Table 1: Space, income and density ranges for different types and groups of agents.
Several simulations were run for each experiment, with small areas and neighbourhood sizes at 75m for all simulations and experiments. Table 2 presents the average number of agents in different zones at 100 iterations for these experiments. Experiments 1 (click here to see a selection of animations) and 2 (click here to see a selection of animations) use the same density ranges for employers but reverses the pattern for residents (see Table 1). This change in density preferences clearly alters the distribution of agents in different zones by 100 iterations. Commerce residents occupy the outer less populated zones in experiment 1 while industrial residents occupy the more densely populated inner zones in experiment 1. These preferences are reversed in experiment 2 where the two groups switch positions. Figure 7 highlights these typical distributions of agents at 100 iterations with different density preferences. A selection of animations pertaining to these experiments can be found below.

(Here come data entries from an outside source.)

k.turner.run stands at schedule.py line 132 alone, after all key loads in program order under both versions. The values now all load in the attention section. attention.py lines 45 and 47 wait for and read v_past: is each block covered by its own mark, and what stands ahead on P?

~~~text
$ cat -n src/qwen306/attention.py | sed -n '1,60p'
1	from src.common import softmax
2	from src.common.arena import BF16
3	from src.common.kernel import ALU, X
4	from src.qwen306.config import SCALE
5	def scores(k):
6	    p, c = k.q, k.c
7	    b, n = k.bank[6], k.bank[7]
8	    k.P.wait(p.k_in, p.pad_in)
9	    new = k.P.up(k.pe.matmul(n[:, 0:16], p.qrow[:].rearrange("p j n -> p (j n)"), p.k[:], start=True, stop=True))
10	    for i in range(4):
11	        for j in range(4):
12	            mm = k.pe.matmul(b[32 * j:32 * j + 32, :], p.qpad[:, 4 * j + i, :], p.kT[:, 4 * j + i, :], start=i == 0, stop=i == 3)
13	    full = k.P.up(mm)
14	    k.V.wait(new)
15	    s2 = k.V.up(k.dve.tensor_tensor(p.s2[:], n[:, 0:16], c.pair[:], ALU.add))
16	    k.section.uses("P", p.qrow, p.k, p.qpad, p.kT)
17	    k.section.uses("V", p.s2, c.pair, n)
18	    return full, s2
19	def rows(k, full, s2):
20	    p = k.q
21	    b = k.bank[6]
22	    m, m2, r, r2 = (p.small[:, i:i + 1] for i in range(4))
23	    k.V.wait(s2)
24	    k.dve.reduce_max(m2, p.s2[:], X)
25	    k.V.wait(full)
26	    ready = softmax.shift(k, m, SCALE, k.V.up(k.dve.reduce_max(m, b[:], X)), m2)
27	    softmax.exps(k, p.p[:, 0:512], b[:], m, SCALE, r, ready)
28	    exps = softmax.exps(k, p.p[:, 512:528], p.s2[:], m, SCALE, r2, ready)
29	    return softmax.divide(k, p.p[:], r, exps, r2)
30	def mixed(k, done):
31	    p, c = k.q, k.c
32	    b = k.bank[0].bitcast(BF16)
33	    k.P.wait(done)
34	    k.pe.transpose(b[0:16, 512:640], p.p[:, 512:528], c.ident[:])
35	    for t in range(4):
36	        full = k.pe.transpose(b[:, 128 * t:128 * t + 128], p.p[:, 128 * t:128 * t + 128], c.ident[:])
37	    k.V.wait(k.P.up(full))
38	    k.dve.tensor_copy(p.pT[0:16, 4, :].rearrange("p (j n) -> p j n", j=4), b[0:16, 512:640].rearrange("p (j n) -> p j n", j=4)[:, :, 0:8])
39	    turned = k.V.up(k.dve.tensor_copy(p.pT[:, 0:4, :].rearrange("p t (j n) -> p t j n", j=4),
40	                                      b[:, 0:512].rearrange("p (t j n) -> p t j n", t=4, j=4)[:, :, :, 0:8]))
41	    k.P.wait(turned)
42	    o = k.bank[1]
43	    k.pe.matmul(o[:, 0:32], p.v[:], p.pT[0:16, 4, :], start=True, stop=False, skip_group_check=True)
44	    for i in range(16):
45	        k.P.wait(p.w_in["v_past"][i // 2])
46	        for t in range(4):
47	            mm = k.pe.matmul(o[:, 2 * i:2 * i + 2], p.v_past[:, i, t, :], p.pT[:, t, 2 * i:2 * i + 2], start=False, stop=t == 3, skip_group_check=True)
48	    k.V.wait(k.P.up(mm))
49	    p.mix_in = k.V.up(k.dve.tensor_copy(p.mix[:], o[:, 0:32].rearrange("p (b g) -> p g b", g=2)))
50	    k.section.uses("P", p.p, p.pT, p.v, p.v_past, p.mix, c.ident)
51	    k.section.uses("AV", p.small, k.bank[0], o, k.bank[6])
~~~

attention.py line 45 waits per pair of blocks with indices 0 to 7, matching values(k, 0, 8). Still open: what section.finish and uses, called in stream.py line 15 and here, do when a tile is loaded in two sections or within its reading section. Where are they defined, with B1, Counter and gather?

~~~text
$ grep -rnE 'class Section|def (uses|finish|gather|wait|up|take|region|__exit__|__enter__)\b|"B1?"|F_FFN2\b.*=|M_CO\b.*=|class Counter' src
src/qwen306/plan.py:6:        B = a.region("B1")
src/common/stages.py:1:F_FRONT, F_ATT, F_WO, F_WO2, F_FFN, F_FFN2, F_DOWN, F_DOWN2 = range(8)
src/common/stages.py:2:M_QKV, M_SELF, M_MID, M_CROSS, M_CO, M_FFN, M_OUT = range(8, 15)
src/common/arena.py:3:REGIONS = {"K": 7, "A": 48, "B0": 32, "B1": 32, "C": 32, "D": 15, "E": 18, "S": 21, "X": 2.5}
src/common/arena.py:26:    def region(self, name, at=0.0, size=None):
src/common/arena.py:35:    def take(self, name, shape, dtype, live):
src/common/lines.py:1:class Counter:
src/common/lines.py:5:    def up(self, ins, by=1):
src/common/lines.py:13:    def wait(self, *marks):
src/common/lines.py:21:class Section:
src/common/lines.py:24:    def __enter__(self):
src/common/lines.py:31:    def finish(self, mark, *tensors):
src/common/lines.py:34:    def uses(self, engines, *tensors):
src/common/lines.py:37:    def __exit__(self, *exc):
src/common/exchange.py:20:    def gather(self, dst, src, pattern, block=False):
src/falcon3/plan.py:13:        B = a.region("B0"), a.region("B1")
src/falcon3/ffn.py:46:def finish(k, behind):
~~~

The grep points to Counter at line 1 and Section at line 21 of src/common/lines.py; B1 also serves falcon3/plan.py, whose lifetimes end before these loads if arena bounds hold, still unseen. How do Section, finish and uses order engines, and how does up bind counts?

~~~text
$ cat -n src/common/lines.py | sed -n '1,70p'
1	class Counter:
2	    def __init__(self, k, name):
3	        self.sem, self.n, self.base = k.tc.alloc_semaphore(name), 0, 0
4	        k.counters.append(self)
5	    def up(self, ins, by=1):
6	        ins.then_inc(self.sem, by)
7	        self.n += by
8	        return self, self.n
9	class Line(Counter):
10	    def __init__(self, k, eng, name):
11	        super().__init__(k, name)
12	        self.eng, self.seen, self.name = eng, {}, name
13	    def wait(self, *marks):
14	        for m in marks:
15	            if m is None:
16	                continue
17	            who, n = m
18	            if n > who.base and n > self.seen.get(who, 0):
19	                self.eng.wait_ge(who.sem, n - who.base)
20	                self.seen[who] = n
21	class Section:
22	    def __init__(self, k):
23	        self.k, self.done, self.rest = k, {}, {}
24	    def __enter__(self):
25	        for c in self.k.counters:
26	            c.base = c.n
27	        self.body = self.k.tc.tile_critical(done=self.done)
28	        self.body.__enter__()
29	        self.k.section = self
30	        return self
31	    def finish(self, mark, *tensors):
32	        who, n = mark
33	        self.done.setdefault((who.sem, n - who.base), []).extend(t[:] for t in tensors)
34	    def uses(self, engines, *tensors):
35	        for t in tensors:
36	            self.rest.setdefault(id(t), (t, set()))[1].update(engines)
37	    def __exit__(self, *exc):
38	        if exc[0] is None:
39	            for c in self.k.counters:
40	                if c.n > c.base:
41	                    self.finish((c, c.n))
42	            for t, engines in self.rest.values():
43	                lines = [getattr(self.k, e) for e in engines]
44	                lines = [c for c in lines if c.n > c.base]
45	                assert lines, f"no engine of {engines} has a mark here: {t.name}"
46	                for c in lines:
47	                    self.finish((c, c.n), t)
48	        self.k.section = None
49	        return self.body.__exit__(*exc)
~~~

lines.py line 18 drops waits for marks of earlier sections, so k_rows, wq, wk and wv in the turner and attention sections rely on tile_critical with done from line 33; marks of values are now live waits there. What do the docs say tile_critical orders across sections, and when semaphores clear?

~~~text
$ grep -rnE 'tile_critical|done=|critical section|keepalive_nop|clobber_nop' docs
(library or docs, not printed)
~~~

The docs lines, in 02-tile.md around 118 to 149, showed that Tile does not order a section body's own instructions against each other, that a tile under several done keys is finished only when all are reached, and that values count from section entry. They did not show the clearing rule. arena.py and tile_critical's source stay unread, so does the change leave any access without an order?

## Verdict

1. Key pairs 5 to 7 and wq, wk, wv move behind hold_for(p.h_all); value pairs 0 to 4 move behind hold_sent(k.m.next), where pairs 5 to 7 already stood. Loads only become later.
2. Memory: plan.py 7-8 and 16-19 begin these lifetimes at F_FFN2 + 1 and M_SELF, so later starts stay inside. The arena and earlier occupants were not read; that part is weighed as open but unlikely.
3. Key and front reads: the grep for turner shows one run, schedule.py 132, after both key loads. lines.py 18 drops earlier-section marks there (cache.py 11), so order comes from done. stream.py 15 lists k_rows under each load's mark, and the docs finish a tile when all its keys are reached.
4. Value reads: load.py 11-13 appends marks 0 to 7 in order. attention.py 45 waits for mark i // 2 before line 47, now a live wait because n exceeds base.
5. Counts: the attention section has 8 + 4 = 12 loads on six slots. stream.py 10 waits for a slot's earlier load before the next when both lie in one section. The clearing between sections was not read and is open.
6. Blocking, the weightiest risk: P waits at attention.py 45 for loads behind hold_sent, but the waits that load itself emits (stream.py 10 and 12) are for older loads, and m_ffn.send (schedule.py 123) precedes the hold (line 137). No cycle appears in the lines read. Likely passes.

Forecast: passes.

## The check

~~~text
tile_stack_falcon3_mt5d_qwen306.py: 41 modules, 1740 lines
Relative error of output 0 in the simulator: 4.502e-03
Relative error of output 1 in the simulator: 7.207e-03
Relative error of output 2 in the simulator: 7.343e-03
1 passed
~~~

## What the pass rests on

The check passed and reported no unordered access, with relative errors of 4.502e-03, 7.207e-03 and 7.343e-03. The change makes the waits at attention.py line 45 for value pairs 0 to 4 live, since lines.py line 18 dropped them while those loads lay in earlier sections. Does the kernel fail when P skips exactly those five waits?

Figure 6: Typical initial distribution of agents at the start of a simulation.
Table 2 : Average number of agents in different zones from different density tolerances.
Figure 7: Typical distribution of agents at 100 iterations with different density preferences.
In experiment 3 (click here to see a selection of animations), all agents’ tolerances are set between the upper quartile and maximum density values, agents’ distributions are similar to the distribution when there are no density constraints, and agents of different groups have different income ranges (see Varying Income section, Table 2 and Figure 1 ). Specifically, all agents occupy the four most accessible areas (see Table 2). Experiment 4 (click here to see a selection of animations) restricts all agents’ densities to the medium and upper quartile ranges while experiment 5 (click here to see a selection of animations) to the lower and medium quartiles. These restrictions see agents being more evenly distributed and mixed throughout the area. Restricting the agents’ location to the lower and medium density quartiles generates the greatest reduction in the number of agents throughout the simulation runs (Figure 8), when agents were removed in all experiments except in experiment 3. This removal occurred during the initial stages of the simulations as they compete for locations where their preferences are matched. Agents that were removed from the system were a result of their maximum density tolerances being exceeded and not because they could not afford an area. In no instances were employer agents removed from the system.
The experiments presented above illustrate that the introduction of density cannot only reduce the number of agents in an area but that different density preferences result in different spatial patterns of land-use within the system.
Figure 8: Total number of residential agents over time.